みんなで守る地域の農地――世代を超えた協力体制

新発田市

 地域の農地は地域で守る──。新発田市中ノ目新田の農事組合法人「やじろべえ」は、こうした信念の基、儲(もう)けだけの農業ではなく「半農半X」のライフスタイルで所得と生きがいを確保しながら集落機能の維持に取り組んでいる。

力を合わせて作業するやじろべえの構成員
収入保険の説明を受ける渡辺さん(右)と岩淵さん

 同法人は2019年に設立。11戸で構成され、平均年齢は60代半ばだ。

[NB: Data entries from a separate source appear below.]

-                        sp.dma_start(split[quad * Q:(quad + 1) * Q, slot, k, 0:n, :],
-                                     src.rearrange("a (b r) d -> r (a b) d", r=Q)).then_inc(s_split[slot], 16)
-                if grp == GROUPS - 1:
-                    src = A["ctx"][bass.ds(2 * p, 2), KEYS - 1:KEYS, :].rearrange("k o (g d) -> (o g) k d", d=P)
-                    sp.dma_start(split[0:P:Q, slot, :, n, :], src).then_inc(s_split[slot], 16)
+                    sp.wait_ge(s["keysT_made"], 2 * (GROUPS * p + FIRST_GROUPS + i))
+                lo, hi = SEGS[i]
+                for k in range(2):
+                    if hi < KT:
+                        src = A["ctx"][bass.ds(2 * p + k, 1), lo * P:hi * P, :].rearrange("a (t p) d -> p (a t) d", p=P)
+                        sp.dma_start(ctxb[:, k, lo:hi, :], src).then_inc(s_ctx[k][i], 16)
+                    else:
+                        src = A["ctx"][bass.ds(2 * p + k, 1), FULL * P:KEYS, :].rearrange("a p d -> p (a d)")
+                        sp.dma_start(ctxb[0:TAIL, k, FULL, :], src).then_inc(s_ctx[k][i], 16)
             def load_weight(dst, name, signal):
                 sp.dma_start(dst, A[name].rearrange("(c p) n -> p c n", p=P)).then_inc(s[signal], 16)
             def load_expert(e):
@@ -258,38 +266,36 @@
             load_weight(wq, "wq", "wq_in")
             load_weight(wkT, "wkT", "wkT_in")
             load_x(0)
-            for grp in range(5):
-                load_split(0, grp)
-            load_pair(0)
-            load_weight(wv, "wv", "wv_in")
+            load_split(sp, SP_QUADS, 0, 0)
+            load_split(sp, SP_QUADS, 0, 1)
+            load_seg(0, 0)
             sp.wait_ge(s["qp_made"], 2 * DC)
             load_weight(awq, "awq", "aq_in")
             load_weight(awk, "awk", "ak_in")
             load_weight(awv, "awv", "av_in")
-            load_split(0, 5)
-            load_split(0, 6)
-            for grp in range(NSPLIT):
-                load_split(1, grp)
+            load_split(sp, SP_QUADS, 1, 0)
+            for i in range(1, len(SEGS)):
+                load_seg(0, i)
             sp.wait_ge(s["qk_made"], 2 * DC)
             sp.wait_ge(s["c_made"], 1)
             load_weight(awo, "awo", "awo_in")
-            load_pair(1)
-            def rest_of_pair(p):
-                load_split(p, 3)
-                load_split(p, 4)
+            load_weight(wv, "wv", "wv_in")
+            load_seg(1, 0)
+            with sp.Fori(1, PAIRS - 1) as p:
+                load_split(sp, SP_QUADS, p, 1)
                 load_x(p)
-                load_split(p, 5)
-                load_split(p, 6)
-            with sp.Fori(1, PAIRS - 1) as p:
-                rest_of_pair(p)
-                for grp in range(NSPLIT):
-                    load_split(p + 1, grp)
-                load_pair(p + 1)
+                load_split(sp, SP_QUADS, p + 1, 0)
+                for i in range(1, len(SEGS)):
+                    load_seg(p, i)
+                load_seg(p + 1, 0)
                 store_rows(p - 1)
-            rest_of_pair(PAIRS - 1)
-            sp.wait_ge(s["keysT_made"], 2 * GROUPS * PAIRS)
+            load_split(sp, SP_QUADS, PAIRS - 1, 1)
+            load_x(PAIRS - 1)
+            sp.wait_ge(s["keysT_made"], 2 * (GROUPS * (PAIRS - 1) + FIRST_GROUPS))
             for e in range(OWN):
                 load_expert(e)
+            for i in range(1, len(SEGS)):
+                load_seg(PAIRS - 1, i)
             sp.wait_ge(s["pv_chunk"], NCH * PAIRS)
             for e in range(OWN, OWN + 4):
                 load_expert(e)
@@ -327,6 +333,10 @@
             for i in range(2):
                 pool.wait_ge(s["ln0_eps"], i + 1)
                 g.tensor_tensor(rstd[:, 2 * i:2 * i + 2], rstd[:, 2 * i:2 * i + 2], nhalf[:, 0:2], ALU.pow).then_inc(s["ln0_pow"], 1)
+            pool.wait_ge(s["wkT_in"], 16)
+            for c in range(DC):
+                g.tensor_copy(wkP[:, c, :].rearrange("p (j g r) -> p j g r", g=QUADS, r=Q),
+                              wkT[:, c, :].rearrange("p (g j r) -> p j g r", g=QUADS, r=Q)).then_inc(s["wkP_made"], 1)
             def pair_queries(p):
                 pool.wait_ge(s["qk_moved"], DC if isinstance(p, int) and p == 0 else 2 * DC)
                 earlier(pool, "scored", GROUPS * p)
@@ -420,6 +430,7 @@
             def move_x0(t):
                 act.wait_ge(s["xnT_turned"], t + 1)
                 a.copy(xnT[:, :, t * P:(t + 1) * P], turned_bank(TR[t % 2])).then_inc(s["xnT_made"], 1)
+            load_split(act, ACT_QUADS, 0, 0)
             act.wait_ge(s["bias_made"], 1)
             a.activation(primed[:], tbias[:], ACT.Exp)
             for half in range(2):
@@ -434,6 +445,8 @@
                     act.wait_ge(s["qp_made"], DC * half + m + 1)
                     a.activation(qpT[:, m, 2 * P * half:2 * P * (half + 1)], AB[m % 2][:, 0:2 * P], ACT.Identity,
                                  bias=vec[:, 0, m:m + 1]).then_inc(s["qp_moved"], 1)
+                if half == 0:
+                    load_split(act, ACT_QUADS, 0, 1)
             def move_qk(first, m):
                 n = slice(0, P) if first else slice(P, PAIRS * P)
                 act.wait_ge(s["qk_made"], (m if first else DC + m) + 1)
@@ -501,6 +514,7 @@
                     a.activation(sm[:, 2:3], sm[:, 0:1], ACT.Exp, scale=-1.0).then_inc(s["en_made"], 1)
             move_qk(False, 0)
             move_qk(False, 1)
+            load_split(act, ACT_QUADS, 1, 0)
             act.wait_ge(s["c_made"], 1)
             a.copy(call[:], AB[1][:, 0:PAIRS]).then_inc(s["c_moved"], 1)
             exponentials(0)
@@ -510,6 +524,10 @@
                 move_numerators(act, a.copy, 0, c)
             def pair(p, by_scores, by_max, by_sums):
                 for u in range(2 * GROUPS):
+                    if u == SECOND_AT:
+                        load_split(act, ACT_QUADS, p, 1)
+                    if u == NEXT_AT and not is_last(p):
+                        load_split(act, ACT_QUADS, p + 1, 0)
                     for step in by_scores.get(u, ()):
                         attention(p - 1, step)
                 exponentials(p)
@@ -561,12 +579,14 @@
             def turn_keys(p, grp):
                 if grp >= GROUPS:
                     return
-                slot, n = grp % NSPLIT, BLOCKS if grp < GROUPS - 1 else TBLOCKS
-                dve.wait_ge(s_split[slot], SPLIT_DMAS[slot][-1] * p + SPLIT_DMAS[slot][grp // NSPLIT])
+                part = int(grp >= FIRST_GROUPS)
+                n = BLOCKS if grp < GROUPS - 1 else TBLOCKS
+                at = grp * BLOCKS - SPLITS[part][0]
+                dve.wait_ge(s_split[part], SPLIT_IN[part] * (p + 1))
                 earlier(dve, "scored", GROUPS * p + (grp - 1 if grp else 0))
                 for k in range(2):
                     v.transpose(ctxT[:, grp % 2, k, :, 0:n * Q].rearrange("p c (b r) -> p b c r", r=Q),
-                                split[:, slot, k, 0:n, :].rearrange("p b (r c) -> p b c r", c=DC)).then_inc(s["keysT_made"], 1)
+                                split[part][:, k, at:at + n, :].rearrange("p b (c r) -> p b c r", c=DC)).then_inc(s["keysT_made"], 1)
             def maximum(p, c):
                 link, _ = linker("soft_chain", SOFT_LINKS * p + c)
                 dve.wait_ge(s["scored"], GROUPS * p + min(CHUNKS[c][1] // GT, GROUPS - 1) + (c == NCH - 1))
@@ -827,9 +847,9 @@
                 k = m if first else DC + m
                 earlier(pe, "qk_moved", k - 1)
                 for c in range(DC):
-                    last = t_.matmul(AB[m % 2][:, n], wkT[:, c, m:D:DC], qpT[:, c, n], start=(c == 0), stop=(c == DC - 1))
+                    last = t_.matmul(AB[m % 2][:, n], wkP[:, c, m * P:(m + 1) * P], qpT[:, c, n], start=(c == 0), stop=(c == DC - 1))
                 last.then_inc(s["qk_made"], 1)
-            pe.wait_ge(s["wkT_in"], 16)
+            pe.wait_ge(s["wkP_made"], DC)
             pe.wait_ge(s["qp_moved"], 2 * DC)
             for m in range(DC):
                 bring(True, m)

30㌶からスタートした耕作面積は年々増加し、現在は50㌶まで拡大。昨年はライスセンターを新設した。
 今後も規模の拡大が見込まれているが「地域外の圃場は基本的に受託しない」と代表理事の渡辺守さん(66)は話す。徹底した効率化を図るために、圃場の集約と管理や作業体系を見直し、振り分けることで作業が効率よくできるようになった。「構成員やその家族にとって無理のない働き方ができることが、何より大切だ」と渡辺さん。
 また、若い世代にノウハウが継承できるように、若者と年配者が一緒に作業することを心掛けがけている。「地域農業を維持するためには、若い世代の協力が必要」と会計の岩渕昌勝さん(62)は話す。
 「昨年は出穂期ごろの高温による不稔(ふねん)粒の発生や登熟期の低温などの影響で、収穫量が平年より減少した。また、『新之助』が胴割れの被害で『その他うるち米』となり、収入にも影響が大きかった」と振り返る渡辺さん。収入安定のためのリスク管理として「収入保険について全員で相談し、前向きに検討していく」と話す。
 今後も半農半Xのスタイルで「やじろべえのようにしなやかにバランスを取りながら、構成員とその家族と一緒に地域の圃場を守り、農業を続けていきたい」と渡辺さんは目標を話している。